Escalating to Deescalate? Why Turkey Is Targeting Syria’s Army

Escalating to Deescalate? Why Turkey Is Targeting Syria’s Army
People inspect damaged buildings following three airstrikes allegedly carried out by Russian warplanes targeting the Shami Hospital in rebel-held Idlib province, Syria, Jan. 30, 2020 (DPA photo by Anas Alkharboutli via AP Images).

For the first time in Syria’s nine-year war, the Turkish military this week launched direct attacks on the Syrian army. President Recep Tayyip Erdogan said Monday that he ordered howitzers and F-16 fighter jets to hit President Bashar al-Assad’s forces near the Turkish border in response to the killing of eight Turkish soldiers in Idlib province in northwestern Syria.

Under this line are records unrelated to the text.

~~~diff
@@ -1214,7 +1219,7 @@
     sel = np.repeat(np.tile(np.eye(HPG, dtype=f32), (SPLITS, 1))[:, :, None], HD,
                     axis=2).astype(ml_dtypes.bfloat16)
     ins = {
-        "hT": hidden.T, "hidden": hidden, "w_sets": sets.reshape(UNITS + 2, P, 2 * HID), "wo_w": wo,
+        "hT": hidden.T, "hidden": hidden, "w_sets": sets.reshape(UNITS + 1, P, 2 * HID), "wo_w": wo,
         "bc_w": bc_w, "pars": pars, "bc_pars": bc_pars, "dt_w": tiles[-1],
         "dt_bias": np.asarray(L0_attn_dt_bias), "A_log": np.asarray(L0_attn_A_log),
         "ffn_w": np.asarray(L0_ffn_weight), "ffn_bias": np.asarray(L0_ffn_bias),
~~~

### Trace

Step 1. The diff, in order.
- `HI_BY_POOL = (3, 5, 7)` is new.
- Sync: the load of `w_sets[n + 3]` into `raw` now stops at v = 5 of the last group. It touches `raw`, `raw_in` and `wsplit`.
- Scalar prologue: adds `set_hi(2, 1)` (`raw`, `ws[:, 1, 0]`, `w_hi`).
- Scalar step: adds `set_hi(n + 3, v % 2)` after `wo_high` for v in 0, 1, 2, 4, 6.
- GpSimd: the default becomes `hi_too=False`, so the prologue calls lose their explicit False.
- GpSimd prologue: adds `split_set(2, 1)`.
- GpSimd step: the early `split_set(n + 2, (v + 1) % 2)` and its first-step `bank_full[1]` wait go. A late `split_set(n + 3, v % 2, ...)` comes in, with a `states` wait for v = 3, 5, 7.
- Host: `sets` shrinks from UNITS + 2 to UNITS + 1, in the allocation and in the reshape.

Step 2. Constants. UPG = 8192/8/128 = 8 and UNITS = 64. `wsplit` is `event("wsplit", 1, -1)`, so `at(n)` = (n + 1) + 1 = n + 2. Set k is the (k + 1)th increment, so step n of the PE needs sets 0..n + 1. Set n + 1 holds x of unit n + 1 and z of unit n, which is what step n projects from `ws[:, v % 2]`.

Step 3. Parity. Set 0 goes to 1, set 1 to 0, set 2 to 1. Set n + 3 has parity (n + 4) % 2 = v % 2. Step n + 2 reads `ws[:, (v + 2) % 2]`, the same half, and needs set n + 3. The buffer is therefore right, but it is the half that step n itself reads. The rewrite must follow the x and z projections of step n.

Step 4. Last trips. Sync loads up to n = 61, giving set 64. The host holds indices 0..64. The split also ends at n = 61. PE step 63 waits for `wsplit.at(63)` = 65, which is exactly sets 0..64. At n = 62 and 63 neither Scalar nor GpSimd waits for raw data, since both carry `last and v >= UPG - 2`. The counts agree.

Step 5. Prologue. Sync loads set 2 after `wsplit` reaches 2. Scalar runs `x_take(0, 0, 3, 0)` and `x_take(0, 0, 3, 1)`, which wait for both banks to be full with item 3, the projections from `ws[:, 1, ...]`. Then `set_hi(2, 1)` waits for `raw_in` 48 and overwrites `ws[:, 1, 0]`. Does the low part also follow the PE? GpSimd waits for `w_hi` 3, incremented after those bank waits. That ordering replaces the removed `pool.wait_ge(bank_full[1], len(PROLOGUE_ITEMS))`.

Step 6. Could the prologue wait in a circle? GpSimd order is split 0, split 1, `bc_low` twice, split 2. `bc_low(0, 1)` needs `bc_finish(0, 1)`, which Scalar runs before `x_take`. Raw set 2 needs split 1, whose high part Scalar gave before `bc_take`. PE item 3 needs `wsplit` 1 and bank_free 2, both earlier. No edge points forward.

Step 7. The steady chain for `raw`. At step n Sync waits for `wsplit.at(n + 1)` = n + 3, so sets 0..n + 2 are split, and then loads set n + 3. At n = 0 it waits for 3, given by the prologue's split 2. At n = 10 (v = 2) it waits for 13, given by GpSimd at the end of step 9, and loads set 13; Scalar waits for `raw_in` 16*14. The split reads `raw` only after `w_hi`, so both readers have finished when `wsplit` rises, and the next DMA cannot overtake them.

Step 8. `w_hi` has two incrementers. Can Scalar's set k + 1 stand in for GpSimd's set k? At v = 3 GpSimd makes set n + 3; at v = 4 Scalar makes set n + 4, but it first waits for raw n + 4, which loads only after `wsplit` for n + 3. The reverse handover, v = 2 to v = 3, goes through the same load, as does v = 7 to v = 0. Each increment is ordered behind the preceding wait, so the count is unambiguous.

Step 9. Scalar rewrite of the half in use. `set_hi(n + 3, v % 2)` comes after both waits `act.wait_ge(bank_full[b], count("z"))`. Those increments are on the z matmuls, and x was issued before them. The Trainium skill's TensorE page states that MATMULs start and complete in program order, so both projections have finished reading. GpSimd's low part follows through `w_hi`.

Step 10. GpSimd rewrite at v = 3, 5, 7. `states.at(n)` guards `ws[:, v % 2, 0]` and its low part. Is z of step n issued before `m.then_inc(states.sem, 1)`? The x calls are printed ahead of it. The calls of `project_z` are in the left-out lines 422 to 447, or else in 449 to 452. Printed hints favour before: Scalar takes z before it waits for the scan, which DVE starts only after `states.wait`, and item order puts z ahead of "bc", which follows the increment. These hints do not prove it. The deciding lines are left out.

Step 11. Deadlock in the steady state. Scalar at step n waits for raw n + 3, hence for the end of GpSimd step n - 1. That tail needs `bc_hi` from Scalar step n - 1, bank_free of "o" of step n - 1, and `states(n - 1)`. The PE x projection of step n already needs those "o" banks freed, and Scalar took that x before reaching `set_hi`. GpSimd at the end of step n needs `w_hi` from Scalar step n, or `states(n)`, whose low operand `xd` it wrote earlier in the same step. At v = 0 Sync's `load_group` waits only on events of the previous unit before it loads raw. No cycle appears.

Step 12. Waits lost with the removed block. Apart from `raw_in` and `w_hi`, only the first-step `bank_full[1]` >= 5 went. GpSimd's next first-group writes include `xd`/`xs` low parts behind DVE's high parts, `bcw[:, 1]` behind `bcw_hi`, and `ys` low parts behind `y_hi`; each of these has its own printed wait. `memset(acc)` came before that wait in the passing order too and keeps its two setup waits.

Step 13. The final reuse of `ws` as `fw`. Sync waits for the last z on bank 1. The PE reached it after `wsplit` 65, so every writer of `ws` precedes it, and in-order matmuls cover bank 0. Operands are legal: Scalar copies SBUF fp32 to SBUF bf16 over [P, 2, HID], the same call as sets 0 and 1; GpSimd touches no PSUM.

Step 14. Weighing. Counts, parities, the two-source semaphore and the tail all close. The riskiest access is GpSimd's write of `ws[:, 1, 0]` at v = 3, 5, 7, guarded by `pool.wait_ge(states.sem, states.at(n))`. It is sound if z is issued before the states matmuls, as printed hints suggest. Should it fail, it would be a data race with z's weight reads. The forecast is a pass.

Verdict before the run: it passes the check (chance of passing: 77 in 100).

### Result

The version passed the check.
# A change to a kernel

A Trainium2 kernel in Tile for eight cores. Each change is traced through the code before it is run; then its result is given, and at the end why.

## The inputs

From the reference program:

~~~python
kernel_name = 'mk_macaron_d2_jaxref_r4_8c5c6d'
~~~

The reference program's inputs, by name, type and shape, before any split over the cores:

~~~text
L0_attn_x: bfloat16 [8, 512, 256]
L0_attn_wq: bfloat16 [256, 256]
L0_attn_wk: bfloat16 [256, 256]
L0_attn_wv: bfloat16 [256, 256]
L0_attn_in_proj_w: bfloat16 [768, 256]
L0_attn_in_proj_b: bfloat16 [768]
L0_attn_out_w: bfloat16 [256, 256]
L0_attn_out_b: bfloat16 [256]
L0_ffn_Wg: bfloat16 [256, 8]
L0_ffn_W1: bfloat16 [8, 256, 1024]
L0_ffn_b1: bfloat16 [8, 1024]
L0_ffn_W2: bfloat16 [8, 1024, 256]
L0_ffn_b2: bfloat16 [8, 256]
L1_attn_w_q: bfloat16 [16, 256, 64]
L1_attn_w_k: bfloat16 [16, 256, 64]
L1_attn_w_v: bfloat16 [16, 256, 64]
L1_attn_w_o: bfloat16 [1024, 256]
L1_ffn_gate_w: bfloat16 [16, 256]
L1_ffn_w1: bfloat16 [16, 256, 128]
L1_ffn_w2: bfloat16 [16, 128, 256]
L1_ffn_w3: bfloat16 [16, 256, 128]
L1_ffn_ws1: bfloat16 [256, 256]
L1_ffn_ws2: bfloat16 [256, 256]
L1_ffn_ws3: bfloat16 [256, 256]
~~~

“We are determined to continue our operations to ensure the safety of our country, our nation and our brothers in Idlib,” Erdogan warned. Turkey’s defense minister, Gen. Hulusi Akar, later claimed 76 Syrian soldiers were “neutralized” in attacks on more than 50 different targets in the area. The Assad government has not offered its own casualty figure, but the clashes have raised the stakes in a long and brutal battle over Idlib.

The Syrian civil war has calmed down considerably since the height of the violence from 2012 to 2016, with Assad’s government now back in control of most of the country. But not in Idlib, which remains controlled by Turkish-backed Islamists led by the jihadist group Hayat Tahrir al-Sham, formerly known as the Nusra Front. Intermittent negotiations between Russia, Turkey and Iran—all of which have forces in Syria—have contained the fighting in Idlib but never fully stopped it. After a period of relative calm in 2018, Assad’s Russian- and Iranian-backed forces went back on the offensive in Idlib last April. Turkish-Russian mediation secured another truce over the summer, but by the end of the year, the fighting was as bad as ever.